*** Dataset excerpts
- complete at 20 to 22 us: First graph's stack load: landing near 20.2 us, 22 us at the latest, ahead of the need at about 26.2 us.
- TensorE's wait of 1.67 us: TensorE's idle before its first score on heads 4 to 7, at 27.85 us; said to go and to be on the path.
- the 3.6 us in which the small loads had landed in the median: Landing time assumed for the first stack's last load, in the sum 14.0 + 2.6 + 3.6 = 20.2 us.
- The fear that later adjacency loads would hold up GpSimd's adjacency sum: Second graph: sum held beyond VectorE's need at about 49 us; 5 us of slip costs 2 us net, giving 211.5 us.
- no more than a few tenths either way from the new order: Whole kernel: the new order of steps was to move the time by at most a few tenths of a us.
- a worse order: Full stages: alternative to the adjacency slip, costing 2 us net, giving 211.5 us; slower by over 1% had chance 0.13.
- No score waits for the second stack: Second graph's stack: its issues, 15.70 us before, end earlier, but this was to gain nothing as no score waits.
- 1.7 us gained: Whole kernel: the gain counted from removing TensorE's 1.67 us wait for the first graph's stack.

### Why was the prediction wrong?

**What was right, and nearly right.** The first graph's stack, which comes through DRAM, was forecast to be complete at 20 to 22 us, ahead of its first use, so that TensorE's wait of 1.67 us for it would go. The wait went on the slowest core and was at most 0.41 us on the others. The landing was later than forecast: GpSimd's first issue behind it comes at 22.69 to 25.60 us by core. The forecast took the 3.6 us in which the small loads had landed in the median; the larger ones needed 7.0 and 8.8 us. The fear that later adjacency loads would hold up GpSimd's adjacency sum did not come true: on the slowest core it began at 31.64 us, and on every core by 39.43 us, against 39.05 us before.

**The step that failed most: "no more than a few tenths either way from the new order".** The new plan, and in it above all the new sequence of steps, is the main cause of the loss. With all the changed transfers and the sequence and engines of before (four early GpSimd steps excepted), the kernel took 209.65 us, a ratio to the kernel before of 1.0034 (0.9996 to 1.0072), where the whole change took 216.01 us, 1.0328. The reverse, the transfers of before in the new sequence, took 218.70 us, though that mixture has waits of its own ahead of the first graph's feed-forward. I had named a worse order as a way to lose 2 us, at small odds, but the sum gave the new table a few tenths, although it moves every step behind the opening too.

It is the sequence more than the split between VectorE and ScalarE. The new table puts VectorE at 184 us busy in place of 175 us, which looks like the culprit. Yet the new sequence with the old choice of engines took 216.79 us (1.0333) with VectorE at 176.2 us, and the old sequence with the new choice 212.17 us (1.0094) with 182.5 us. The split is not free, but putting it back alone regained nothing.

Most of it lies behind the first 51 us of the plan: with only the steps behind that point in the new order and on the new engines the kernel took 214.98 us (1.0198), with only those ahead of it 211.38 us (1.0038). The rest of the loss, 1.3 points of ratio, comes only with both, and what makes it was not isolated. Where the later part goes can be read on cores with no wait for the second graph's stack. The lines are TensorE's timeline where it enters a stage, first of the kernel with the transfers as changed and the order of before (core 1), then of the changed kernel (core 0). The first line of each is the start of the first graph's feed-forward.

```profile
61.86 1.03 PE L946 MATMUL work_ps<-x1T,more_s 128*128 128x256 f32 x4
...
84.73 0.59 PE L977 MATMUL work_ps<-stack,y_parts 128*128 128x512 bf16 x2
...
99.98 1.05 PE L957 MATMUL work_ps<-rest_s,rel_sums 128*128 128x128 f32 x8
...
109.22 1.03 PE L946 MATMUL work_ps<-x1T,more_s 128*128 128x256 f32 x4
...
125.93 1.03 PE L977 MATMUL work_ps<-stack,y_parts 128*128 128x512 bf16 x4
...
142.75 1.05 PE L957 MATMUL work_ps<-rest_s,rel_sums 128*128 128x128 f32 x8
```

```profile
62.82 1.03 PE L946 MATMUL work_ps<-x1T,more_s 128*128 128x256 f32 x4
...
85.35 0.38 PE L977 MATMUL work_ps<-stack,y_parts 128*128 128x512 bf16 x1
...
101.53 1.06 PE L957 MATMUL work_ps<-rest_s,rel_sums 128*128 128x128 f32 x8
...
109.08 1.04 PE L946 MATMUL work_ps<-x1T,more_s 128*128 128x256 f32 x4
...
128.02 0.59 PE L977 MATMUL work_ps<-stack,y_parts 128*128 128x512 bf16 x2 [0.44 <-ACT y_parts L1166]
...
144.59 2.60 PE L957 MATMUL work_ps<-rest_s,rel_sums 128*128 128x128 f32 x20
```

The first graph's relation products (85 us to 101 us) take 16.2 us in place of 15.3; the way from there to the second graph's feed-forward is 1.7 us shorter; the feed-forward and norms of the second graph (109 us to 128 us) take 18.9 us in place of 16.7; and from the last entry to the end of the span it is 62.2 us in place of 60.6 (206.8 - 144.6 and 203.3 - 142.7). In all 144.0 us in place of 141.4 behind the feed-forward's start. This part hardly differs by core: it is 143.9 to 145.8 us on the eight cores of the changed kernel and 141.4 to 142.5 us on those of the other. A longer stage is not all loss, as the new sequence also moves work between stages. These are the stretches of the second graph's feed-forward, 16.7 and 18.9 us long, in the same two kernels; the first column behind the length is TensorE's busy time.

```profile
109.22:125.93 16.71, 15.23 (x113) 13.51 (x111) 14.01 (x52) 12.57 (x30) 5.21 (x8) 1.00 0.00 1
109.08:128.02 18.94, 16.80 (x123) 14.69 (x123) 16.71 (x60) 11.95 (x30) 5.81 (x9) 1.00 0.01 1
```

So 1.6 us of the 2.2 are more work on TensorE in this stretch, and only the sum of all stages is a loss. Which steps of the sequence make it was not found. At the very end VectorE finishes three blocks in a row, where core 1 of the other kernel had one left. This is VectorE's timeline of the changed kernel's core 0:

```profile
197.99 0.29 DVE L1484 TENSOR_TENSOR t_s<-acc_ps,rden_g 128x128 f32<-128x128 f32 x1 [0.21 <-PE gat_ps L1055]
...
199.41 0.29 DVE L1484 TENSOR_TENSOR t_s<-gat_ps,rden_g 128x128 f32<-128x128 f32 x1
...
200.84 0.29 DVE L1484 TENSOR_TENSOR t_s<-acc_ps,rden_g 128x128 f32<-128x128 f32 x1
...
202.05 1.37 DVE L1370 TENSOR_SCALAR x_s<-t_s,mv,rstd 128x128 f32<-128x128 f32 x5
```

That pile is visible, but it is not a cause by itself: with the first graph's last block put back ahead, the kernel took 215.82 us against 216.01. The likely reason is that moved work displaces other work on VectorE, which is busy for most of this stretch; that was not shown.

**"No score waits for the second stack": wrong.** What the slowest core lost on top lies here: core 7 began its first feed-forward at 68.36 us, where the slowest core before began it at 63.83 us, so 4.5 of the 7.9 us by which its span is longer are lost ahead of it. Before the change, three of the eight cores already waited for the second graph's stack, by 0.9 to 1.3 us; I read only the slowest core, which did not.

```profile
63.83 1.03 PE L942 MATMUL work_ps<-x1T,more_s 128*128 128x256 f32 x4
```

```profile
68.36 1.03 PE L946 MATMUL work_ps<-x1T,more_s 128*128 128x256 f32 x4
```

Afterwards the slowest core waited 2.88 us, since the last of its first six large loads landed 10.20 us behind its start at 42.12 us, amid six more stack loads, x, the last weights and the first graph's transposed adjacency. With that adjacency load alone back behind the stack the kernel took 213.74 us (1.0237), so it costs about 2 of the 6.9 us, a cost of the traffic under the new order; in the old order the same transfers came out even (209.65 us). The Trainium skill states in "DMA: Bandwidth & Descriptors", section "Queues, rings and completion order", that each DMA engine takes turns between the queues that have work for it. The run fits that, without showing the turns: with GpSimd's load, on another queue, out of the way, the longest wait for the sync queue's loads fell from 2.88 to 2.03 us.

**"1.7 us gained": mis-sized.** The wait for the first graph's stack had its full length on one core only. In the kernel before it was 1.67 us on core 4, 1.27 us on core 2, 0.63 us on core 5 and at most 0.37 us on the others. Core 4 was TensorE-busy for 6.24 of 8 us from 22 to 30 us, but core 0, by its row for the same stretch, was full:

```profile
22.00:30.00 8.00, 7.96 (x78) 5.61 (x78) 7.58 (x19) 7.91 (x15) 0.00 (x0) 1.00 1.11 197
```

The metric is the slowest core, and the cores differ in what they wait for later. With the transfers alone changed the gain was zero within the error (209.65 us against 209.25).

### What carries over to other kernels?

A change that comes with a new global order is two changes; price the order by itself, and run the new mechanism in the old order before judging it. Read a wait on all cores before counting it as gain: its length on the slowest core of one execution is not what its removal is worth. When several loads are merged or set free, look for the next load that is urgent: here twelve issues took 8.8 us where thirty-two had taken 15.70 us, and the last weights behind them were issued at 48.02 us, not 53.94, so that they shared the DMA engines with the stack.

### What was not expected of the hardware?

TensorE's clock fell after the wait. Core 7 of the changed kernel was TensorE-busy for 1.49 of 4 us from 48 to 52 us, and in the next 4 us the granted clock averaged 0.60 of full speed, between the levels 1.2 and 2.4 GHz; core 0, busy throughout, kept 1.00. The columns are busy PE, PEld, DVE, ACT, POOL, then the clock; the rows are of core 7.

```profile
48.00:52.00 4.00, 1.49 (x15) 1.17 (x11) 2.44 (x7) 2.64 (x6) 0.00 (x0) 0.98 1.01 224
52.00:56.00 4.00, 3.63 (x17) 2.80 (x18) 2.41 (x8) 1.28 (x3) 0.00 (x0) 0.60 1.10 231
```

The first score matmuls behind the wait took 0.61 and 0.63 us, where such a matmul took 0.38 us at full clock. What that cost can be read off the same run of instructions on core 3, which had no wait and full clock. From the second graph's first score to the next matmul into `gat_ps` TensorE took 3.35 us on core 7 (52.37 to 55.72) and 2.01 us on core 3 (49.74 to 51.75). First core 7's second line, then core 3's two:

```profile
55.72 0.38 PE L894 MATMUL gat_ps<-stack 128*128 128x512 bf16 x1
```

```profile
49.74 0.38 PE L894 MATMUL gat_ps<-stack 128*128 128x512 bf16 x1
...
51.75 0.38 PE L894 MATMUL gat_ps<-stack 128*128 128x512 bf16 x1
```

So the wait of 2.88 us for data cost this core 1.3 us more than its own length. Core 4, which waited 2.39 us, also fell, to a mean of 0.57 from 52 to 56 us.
******
Your goal
Return each line from the entries above that includes "wrong".

Solution to this problem
### Why was the prediction wrong?
**"No score waits for the second stack": wrong.** What the slowest core lost on top lies here: core 7 began its first feed-forward at 68.36 us, where the slowest core before began it at 63.83 us, so 4.5 of the 7.9 us by which its span is longer are lost ahead of it. Before the change, three of the eight cores already waited for the second graph's stack, by 0.9 to 1.3 us; I read only the slowest core, which did not.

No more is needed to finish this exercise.